Expulsion et trêve hivernale : procédure, délais, protections

🗓 À jour 2026 — contenu juridique vérifié le 8 juillet 2026. Indices, plafonds et textes évoluent : les repères donnés sont ceux en vigueur à cette date.

Réponse rapide : aucune expulsion n’est possible sans décision de justice — jamais par la seule volonté du bailleur (changer la serrure ou couper l’eau est un délit). La procédure pour impayés suit des étapes obligées : commandement de payer (6 semaines pour régler), assignation, audience, jugement, commandement de quitter les lieux (2 mois), puis concours de la force publique. La trêve hivernale suspend l’exécution des expulsions du 1ᵉʳ novembre au 31 mars. À chaque étape, des solutions existent — et plus vous agissez tôt, plus elles sont nombreuses.

La procédure, étape par étape (impayés)

Étape Ce qui se passe Vos leviers
1. Commandement de payer Acte de commissaire de justice : 6 semaines pour régler la dette Payer, négocier un échéancier, saisir le FSL, contacter l’ADIL — le commandement est aussi signalé à la CCAPEX
2. Assignation Convocation au tribunal (JCP), notifiée au préfet Diagnostic social et financier ; préparez l’audience (aides, dossier)
3. Audience et jugement Le juge constate ou non la résiliation du bail Venez ! Le juge peut accorder des délais de paiement et maintenir le bail si la reprise du paiement est crédible
4. Commandement de quitter les lieux 2 mois avant toute exécution Demander des délais au juge de l’exécution (3 mois à 1 an selon situation) ; solliciter un relogement (DALO le cas échéant)
5. Concours de la force publique Expulsion effective, hors trêve hivernale Le refus de concours par le préfet ouvre droit à indemnisation du bailleur — pas à votre expulsion sauvage
La trêve hivernale (1ᵉʳ novembre – 31 mars). Elle suspend l’exécution forcée des expulsions — mais pas la procédure : audiences et jugements continuent, et la dette court. Exceptions : relogement adapté assuré, squat du domicile d’autrui, arrêté de péril. Pendant la trêve, les coupures d’énergie pour impayés sont également interdites dans la résidence principale. Utilisez ce temps : plan d’apurement, FSL, dossier de surendettement (qui suspend les poursuites), demande de logement social.
💡 Le réflexe qui change tout : agir au premier impayé. Contactez le bailleur avant qu’il n’agisse (un échéancier amiable écrit vaut mieux que tout — nos lettres types aident à formaliser), l’ADIL (conseil gratuit), la CAF (le maintien de l’aide au logement est possible avec un plan d’apurement), le FSL (prise en charge partielle des dettes), et l’assistante sociale de secteur. La CCAPEX coordonne la prévention : plus le dossier arrive tôt, plus les issues sont favorables — notre article loyers impayés déroule le plan d’action complet.
L’expulsion « maison » est un délit. Serrure changée, meubles sortis, eau ou électricité coupées, menaces : le bailleur qui se fait justice lui-même encourt 3 ans d’emprisonnement et 30 000 € d’amende. Plainte, référé pour réintégration, dommages-intérêts : ne laissez rien passer, même en situation d’impayé — la dette n’efface pas vos droits fondamentaux — pas plus qu’elle ne suspend l’inviolabilité de votre domicile, détaillée dans visite du propriétaire.

FAQ — expulsion

Je peux reprendre les paiements : le bail peut-il être sauvé ?

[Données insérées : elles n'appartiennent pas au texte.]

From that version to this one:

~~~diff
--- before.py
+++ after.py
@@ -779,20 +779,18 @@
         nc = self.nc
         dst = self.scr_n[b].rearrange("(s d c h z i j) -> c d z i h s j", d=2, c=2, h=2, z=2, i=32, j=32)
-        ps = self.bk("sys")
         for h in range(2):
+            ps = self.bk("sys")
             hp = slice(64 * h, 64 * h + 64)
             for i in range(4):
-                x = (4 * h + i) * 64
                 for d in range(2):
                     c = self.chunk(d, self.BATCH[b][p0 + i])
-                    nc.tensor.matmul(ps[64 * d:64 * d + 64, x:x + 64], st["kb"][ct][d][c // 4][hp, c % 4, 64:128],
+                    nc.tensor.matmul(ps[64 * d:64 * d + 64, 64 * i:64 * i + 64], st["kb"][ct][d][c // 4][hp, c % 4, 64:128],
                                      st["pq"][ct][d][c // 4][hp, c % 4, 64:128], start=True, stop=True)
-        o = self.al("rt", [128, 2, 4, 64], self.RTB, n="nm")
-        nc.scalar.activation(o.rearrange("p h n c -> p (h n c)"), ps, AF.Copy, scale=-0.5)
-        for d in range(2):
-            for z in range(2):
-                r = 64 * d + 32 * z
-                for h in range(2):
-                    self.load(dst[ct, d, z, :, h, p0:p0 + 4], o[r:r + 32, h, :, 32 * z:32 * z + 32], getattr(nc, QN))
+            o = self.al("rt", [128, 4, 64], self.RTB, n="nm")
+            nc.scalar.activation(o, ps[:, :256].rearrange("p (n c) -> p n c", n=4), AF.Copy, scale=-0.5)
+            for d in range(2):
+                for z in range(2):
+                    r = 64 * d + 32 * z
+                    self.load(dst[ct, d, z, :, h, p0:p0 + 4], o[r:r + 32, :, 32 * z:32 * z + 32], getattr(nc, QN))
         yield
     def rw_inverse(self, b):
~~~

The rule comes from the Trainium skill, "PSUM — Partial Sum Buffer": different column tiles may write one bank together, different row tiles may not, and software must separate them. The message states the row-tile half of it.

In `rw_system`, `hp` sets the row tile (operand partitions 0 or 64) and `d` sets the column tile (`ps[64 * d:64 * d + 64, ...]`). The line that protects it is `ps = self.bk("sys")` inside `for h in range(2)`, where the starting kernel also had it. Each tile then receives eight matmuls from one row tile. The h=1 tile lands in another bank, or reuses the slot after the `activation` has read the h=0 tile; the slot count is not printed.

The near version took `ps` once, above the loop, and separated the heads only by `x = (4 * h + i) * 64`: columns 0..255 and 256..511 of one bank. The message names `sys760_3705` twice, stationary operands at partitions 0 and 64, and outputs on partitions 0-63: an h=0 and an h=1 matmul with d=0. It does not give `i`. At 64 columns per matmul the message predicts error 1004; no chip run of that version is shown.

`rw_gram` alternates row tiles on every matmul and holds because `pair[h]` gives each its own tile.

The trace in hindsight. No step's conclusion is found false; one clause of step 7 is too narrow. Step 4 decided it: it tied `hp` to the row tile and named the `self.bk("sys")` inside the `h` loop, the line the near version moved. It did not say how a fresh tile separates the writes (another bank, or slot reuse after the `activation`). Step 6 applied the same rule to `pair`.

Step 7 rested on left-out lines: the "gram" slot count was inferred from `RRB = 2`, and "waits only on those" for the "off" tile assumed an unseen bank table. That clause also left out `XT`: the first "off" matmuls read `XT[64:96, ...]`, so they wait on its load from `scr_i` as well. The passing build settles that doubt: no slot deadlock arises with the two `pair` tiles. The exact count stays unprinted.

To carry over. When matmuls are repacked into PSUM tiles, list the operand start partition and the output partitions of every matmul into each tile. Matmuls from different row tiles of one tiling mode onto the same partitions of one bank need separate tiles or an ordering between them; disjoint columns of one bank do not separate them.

Oui, tant que le jugement n’est pas définitif : le juge peut accorder des délais et suspendre la clause résolutoire si la reprise du loyer courant est réelle. D’où l’importance capitale de se présenter à l’audience avec un plan crédible.

La trêve hivernale protège-t-elle aussi de la résiliation du bail ?

Non : elle suspend seulement l’exécution forcée. Jugements et commandements continuent de tomber — et la dette de grossir. La trêve est un délai à utiliser, pas une amnistie.

Mon garant est-il poursuivi en même temps que moi ?

Le commandement de payer doit être signifié à la caution (dans les 15 jours), qui peut être poursuivie pour la dette — pas expulsée, évidemment. Prévenez votre garant tôt : sa capacité à négocier s’ajoute à la vôtre.